_EXERCISE_.
Give again the line that contains "L3_xattn_n1_w: float32 [128]" and every line after it to the end of the records. Keep them exactly as they are and add nothing.

(Items from a dataset)
↓↓↓

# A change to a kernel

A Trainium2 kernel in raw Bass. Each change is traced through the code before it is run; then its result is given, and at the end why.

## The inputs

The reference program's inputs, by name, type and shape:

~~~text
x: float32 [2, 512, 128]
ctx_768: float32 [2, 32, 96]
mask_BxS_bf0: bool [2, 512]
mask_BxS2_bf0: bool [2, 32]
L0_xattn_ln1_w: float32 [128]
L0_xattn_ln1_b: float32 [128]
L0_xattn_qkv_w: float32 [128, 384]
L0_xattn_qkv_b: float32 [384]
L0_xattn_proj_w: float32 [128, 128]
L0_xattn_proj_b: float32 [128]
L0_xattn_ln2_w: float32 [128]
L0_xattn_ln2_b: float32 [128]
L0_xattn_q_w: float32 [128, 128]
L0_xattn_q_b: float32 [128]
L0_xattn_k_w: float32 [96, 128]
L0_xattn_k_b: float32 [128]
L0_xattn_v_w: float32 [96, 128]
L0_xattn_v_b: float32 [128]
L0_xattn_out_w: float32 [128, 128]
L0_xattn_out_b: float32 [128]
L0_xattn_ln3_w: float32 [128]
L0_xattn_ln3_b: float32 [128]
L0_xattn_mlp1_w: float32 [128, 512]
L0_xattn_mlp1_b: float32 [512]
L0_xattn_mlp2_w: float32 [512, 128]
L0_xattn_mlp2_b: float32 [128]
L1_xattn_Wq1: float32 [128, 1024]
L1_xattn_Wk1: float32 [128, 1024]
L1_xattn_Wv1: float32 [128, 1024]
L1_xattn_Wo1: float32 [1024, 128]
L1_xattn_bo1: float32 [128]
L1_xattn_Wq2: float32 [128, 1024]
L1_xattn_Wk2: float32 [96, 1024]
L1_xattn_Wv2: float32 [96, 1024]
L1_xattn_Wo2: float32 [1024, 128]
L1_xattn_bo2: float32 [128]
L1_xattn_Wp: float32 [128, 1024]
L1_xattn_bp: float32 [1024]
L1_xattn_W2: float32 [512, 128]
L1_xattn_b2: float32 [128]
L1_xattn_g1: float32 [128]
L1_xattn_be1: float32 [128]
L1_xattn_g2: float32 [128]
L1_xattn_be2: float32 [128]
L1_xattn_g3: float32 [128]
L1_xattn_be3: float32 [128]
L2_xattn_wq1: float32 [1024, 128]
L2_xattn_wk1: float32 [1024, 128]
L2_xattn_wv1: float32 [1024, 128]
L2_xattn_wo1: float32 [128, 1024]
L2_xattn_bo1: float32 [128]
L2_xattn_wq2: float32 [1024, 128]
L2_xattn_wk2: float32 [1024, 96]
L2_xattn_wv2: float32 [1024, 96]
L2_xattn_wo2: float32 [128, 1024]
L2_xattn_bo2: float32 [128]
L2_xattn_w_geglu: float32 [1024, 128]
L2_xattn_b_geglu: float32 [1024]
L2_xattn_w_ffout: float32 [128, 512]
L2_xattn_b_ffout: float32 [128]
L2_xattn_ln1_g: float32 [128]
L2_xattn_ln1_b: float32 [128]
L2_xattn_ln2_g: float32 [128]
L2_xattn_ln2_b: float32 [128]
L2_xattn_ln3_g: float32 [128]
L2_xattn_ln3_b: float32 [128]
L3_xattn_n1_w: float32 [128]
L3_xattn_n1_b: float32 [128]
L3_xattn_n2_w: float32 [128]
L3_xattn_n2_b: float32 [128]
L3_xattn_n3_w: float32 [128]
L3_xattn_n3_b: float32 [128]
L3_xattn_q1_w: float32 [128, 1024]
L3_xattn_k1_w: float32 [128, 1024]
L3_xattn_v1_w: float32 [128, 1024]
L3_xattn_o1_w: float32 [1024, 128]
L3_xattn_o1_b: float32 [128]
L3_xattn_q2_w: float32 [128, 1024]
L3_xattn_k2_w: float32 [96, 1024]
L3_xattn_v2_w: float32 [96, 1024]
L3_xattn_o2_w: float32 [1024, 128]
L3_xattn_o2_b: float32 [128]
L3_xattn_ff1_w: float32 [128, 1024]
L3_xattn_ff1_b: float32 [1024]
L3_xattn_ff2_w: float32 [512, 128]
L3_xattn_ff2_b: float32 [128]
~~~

↑↑↑

_SOLVED EXERCISE_.
L3_xattn_n1_w: float32 [128]
L3_xattn_n1_b: float32 [128]
L3_xattn_n2_w: float32 [128]
L3_xattn_n2_b: float32 [128]
L3_xattn_n3_w: float32 [128]
L3_xattn_n3_b: float32 [128]
L3_xattn_q1_w: float32 [128, 1024]
L3_xattn_k1_w: float32 [128, 1024]
L3_xattn_v1_w: float32 [128, 1024]
L3_xattn_o1_w: float32 [1024, 128]
L3_xattn_o1_b: float32 [128]
L3_xattn_q2_w: float32 [128, 1024]
L3_xattn_k2_w: float32 [96, 1024]
L3_xattn_v2_w: float32 [96, 1024]
L3_xattn_o2_w: float32 [1024, 128]
L3_xattn_o2_b: float32 [128]
L3_xattn_ff1_w: float32 [128, 1024]
L3_xattn_ff1_b: float32 [1024]
L3_xattn_ff2_w: float32 [512, 128]
L3_xattn_ff2_b: float32 [128]
~~~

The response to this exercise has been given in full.